Размер шрифта
-
+

Иисус Навин - стр. 2

– Но ведь там ты не уснешь.

– А звезды? А внизу? Отдых в такую ужасную ночь!..

– Тебе холодно. Как дрожат твоя рука и твой инструмент!

– Так поддержи мою руку.

Юноша, к которому относилось это приказание, охотно повиновался, но через несколько минут вскричал:

– Все это напрасно: звезды исчезают одна за другой в темных облаках. А эти скорбные вопли, долетающие из города… Они доносятся и из нашего дома. Мне так страшно, дедушка, пощупай, как пылает моя голова! Сойди вниз, может быть, там нуждаются в помощи.

– Помощь в руках богов, а мое место здесь. Но там, там… Вечные боги! Посмотри к северу, на море. Нет, западнее, что-то движется от некрополя…

– О дед, отец там! – вскричал его собеседник, молодой жрец, помогавший своему деду, гороскопу[1] Аммона-Ра[2] на обсерватории храма этого бога в Танисе, резиденции фараона на севере провинции Гесем[3], и убрал свое плечо из-под руки опиравшегося старца. – Там, там!

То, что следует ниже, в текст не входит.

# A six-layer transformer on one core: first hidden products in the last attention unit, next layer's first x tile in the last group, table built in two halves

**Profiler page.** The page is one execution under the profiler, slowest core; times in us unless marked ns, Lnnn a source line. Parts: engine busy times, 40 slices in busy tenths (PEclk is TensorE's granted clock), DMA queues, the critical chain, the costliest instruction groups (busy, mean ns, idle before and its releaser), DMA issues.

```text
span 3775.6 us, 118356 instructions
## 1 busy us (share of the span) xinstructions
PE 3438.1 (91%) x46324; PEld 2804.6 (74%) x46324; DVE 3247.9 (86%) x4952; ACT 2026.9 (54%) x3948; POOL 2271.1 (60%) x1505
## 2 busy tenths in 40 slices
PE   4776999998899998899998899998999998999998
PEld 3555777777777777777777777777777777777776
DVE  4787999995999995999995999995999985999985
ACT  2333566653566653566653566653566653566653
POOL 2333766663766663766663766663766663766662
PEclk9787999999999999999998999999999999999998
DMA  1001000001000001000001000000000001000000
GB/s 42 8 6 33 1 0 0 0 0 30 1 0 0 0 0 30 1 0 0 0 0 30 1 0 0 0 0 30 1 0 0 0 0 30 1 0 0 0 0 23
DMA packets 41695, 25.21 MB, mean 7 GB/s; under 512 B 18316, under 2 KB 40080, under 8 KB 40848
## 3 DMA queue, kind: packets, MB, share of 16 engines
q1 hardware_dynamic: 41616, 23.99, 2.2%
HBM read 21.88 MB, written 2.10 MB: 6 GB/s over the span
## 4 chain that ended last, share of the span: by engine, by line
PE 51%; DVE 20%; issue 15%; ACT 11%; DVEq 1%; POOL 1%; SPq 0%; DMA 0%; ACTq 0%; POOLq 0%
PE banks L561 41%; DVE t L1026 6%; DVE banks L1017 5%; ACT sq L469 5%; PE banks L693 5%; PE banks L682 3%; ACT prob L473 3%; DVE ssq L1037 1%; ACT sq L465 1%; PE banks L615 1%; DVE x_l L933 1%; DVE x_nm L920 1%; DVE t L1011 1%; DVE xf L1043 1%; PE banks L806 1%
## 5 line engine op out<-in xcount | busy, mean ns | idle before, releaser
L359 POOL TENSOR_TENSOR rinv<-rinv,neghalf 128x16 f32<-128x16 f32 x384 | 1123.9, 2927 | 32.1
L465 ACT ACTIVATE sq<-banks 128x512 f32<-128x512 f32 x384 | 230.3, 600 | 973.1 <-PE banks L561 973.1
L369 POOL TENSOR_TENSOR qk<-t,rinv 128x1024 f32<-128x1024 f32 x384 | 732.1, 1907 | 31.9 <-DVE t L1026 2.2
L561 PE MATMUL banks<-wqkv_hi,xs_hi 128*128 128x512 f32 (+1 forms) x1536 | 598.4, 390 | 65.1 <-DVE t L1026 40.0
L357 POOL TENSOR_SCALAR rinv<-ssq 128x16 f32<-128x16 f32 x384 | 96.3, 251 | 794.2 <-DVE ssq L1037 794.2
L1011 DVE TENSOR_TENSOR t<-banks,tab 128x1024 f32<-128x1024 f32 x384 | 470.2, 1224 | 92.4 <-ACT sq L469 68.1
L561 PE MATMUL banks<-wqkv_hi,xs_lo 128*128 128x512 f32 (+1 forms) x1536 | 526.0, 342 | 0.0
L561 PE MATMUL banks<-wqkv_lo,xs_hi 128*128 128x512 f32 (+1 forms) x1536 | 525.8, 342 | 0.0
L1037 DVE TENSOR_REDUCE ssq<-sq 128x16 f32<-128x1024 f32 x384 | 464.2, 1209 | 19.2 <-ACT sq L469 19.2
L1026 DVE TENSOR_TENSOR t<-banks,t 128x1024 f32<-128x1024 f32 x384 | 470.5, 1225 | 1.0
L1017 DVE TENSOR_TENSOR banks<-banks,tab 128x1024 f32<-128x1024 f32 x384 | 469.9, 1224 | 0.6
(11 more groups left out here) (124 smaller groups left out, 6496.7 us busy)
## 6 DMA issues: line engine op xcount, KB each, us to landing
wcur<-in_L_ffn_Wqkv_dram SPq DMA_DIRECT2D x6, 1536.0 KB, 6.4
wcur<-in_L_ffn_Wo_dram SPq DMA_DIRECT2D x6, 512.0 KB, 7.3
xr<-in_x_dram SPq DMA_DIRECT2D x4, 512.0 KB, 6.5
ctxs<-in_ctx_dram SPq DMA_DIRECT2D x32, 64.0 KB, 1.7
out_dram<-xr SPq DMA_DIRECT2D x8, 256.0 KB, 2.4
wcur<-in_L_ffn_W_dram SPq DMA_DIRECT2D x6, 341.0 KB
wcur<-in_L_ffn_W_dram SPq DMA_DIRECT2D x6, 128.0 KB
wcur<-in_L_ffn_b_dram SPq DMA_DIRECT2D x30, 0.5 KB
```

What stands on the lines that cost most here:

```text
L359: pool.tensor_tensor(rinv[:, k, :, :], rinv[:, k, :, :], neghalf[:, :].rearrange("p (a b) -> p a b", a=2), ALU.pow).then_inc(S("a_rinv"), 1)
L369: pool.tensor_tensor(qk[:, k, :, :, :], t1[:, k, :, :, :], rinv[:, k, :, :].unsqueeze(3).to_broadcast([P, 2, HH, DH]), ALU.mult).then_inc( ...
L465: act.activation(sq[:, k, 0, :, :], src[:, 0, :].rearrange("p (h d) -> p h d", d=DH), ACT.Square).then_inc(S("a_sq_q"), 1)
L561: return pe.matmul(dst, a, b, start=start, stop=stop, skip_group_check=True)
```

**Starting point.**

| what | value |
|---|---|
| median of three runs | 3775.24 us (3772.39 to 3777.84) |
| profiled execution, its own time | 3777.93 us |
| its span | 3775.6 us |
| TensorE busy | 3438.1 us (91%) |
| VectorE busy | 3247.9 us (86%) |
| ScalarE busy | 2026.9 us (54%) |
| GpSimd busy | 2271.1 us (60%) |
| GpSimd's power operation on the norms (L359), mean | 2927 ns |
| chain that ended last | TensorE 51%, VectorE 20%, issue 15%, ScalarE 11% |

Не море ли врывается в сушу. Не тучи ли низверглись на землю? О дедушка, там!.. Да умилосердятся над нами небесные силы! Открылась преисподняя! Гигантская змея Апоп[4] ползет из города мертвых! Вот она извивается возле храмов, я вижу, я слышу ее… Угроза великого еврея исполняется: наше племя будет сметено с лица земли. Змея! Ее голова обращена к юго-востоку. Наверное, она проглотит юный утренний свет, едва солнце поднимется…

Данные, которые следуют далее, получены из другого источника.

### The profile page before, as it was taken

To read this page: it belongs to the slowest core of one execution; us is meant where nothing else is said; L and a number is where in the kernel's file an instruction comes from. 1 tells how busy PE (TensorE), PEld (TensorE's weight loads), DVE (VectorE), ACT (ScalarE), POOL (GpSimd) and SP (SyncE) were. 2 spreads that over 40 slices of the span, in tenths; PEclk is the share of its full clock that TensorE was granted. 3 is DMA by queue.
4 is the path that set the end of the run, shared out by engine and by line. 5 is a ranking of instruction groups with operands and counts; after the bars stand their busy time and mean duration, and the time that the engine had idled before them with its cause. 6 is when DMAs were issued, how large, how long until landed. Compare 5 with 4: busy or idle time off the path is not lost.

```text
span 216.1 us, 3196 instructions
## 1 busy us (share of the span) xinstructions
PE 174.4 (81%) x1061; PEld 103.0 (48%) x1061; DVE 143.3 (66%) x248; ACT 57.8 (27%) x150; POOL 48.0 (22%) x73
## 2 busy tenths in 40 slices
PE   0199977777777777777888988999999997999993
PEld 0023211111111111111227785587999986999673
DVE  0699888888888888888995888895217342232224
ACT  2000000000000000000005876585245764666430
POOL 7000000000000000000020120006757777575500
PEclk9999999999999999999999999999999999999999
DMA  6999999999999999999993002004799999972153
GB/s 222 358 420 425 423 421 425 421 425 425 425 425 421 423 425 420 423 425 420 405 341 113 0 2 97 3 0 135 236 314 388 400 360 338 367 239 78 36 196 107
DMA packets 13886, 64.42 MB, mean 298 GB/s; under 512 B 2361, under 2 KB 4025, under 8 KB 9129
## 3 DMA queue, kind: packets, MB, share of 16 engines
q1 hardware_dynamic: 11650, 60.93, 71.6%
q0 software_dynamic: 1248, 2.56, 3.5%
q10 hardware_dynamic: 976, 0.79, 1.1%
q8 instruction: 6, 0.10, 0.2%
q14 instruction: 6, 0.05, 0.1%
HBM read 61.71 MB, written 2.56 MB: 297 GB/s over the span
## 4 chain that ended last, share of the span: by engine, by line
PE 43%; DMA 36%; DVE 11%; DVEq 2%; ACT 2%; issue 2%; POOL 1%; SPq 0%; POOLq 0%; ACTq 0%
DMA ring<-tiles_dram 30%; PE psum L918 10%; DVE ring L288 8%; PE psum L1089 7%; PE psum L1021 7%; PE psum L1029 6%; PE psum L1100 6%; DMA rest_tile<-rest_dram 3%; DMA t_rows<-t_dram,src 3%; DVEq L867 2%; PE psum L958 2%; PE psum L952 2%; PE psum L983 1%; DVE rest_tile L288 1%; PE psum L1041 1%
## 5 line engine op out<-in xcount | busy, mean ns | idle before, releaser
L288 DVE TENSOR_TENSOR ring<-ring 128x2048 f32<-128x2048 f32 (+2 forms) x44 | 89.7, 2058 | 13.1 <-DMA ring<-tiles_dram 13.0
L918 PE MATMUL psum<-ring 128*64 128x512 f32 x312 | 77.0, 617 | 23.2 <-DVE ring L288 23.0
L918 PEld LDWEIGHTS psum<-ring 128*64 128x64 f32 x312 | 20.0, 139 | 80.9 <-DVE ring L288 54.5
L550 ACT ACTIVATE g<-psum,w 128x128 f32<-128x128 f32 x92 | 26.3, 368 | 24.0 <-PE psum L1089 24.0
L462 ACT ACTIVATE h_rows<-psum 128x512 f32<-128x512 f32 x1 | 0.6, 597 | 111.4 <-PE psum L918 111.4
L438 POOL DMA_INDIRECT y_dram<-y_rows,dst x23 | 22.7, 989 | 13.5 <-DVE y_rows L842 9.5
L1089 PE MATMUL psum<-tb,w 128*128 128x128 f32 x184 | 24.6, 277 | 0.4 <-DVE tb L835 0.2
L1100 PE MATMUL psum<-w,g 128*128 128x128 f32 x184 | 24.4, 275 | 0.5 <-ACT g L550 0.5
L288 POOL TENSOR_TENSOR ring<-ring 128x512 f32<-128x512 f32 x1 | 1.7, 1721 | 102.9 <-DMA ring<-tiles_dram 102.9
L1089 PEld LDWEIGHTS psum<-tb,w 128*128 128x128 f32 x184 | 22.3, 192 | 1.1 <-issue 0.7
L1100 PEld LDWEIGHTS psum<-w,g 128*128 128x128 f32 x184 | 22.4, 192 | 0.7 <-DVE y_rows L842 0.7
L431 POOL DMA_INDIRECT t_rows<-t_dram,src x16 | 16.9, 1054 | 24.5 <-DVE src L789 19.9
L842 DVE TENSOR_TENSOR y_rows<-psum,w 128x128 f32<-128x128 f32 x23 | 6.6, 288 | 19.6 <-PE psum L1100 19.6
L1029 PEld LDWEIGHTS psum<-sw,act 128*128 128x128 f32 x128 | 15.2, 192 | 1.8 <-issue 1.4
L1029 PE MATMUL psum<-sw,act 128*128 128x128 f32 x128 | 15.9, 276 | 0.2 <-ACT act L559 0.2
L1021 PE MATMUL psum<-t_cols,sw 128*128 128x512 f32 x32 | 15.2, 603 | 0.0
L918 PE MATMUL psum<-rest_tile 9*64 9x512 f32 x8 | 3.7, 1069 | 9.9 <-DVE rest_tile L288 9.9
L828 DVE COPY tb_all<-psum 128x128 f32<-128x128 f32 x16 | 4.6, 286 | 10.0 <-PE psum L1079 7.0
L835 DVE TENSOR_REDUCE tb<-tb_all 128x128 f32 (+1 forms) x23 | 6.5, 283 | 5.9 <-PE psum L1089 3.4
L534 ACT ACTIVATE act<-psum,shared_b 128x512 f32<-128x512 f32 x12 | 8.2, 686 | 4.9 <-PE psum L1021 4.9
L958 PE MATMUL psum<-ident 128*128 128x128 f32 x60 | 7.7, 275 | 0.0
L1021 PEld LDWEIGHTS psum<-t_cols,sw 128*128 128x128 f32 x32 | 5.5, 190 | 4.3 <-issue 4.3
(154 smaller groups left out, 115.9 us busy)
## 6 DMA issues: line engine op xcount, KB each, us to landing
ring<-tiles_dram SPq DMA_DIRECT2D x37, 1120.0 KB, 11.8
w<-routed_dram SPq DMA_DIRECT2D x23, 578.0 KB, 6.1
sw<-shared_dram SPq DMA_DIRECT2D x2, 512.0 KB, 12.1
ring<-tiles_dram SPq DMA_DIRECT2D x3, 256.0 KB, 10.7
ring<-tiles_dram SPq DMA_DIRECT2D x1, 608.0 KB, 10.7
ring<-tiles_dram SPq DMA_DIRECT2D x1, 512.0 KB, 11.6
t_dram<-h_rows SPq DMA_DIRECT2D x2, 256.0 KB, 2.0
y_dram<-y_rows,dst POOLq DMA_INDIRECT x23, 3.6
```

Глаза старика следили за указательным пальцем юноши, и он тоже увидел какую-то громадную черную, двигавшуюся во тьме массу, очертания которой терялись во мраке, и с содроганием услыхал ее рев.

Напрягая зрение и слух, оба они всматривались в ночную тьму; но, вместо того чтобы смотреть вверх, глаза звездочетов были обращены вниз, на город, на дальнее море и на плоский ландшафт.

Вверху царствовало глубокое, но тревожное молчание; ветер то свертывал тучи в какие-то бесформенные массы, то разрывал их серый покров и стремительно разгонял их в разные стороны. Месяца не было видно, но облака играли с яркими звездами юга, то заслоняя их, то открывая свободный путь их лучам. И как наверху, на небе, так и внизу, на земле, происходила беспрестанная смена бледного света черной тьмой. Порою море, воды реки, гладкая поверхность гранитных обелисков вокруг храма и медная позолоченная кровля увеселительного царского дворца блестели от звездного сияния; порой и море, и река, и суда в гавани, храмы и улицы города, вместе с окружавшею его покрытой пальмами равниной, исчезали во мраке. То, на чем жаждали остановиться глаза, тотчас отнималось у них снова. Такие же перемены представлялись и для слуха. Порою тишина была до того глубока, точно далеко кругом исчезли и замерли всякие звуки жизни; порой резкий жалобный вопль нарушал безмолвие ночи. Тогда, после более или менее продолжительного затишья, снова слышался тот рев, который молодой жрец принял за голос змеи подземного мира, и оба они – и дед и внук – прислушивались к нему с возрастающим напряжением.